L’ammissione di Apple arriva dopo un dibattito nato su Reddit, e ripreso dal Guardian, che ha sollevato il dubbio che i nuovi aggiornamenti del sistema operativo iOS rallentino intenzionalmente gli iPhone più datati. Un dibattito nato dalle tante segnalazioni degli utenti e che hanno trovato risposta in analisi di esperti. Come John Pool, fondatore del sito Geekbench, che ha spostato l’attenzione sulla batteria. Spiegando che Apple non riduce intenzionalmente le prestazioni, ma imposta una differente gestione energetica. Un sistema per evitare che questi melafonini, con batteria logorata, si spengano improvvisamente, a causa di picchi di energia richiesti dalla Cpu. Cupertino ha di fatto spiegato che l’intuizione è corretta. In un commento della società si legge: «Il nostro obiettivo è offrire la migliore esperienza per i clienti, fra cui prestazioni complessive e il prolungamento della vita dei loro dispositivi. La capacità delle batterie al litio di fornire correnti di picco diminuisce quando fa freddo, quando la batteria è quasi scarica, o con l’età del componente. Il risultato è che il telefono può spegnersi all’improvviso per proteggere la componentistica. L’anno scorso abbiamo rilasciato una funzionalità per iPhone 6, iPhone 6s e iPhone SE per ridurre i picchi istantanei ai casi strettamente necessari per prevenire il problema dello spegnimento. Ora abbiamo esteso questa funzione a iPhone 7 con iOS 11.2 e prevediamo di aggiungere il supporto per altri prodotti in futuro».
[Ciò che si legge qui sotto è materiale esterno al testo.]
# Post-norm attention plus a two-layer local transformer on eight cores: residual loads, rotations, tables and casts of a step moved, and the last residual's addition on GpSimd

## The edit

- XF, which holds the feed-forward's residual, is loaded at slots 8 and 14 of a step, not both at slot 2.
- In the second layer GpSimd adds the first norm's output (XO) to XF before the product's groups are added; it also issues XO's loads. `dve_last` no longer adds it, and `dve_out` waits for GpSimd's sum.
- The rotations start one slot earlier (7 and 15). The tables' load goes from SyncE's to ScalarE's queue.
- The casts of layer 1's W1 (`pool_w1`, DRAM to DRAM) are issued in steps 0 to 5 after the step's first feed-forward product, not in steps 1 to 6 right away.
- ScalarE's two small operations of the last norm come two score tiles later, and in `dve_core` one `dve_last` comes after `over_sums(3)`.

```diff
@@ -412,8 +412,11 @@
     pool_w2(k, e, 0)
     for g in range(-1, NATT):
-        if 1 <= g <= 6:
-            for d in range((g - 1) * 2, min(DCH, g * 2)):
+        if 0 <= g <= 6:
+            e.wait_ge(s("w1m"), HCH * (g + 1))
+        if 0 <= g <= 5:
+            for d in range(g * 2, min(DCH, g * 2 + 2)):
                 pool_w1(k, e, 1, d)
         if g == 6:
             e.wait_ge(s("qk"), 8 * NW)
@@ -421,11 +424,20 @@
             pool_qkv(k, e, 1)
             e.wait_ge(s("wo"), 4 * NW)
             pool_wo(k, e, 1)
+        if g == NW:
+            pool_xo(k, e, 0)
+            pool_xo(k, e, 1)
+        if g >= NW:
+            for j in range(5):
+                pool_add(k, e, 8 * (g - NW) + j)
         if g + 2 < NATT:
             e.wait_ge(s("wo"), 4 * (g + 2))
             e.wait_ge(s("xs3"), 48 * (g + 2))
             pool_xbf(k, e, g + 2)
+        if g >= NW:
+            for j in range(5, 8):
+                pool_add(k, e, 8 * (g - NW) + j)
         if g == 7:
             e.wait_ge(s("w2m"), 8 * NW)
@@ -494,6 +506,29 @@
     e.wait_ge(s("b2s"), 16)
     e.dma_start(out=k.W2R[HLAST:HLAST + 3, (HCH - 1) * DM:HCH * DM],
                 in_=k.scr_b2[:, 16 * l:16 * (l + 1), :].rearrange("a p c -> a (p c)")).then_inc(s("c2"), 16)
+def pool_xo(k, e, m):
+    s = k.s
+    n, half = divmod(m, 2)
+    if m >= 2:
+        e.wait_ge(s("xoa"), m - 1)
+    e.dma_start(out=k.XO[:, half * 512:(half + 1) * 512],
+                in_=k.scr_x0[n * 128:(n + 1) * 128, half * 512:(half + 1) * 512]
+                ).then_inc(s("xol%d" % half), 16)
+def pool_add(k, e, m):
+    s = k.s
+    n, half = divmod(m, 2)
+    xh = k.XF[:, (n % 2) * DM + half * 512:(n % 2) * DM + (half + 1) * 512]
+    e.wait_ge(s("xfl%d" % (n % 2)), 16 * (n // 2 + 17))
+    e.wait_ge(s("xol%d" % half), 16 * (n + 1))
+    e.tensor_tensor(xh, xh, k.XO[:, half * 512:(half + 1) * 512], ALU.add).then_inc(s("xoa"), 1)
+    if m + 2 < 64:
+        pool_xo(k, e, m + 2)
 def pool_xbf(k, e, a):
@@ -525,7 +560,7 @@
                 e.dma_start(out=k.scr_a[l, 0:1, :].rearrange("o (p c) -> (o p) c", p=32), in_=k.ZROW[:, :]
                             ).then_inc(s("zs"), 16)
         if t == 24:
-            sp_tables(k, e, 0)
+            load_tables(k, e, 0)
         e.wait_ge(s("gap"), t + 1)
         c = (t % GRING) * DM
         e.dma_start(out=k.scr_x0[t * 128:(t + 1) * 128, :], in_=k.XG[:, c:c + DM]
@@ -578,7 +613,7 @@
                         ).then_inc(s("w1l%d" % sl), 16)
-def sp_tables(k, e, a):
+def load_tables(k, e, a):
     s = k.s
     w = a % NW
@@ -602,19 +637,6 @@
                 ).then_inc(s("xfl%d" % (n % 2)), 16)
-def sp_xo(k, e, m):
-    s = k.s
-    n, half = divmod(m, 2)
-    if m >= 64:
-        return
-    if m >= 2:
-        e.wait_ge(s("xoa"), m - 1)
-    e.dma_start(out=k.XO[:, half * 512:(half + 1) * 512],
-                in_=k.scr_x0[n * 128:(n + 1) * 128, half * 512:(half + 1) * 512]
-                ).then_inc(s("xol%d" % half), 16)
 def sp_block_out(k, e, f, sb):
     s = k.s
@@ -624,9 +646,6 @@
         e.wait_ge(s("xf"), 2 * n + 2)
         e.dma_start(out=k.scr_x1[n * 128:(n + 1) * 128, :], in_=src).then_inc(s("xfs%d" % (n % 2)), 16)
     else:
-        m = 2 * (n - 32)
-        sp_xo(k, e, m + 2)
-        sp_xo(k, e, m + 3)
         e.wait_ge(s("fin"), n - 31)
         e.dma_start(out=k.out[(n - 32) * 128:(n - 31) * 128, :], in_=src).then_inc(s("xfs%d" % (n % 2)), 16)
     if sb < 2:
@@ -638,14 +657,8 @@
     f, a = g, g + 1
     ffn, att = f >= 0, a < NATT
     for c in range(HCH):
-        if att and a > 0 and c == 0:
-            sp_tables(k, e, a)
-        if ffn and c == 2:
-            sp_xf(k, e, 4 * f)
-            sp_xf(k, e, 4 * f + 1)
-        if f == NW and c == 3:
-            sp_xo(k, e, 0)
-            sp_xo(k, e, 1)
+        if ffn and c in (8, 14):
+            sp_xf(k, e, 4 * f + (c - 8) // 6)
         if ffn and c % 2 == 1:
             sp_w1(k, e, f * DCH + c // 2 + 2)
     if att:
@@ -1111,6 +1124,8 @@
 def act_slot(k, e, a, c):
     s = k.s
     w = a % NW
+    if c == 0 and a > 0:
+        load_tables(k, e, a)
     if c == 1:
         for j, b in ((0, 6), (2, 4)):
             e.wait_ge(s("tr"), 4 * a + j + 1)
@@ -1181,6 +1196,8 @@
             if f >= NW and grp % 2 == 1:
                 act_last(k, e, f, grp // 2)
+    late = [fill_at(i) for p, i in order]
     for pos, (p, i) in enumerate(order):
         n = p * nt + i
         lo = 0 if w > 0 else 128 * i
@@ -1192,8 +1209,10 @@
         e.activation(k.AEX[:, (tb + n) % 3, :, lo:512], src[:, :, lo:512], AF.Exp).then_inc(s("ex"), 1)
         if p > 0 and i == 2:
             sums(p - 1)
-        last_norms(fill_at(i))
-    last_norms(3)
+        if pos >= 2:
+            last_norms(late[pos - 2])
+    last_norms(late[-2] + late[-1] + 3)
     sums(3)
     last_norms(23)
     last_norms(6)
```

In Italia il Codacons ha annunciato un esposto alla Procura della Repubblica di Roma e all’Antitrust, e minaccia una class action nel caso in cui siano accertate condotte illecite. «Abbiamo deciso di rivolgerci alla magistratura e all’Antitrust affinché siano verificate anche in Italia eventuali pratiche commerciali scorrette da parte della Apple – spiega il Codacons – Se realmente i vecchi Iphone sono stati deliberatamente rallentati per modificare le scelte economiche degli utenti e spingerli ad acquistare il nuovo modello della Apple, ci troveremmo di fronte ad un palese illecito che potrebbe addirittura configurare il reato di truffa, con un danno evidente per i consumatori. Per tale motivo chiediamo alla Procura e all’Antitrust di accertare se il fenomeno dei telefonini rallentati riguardi anche gli iPhone venduti in Italia e, in caso di accertate irregolarità, il Codacons promuoverà nel nostro paese una class action contro la Apple», conclude l’associazione.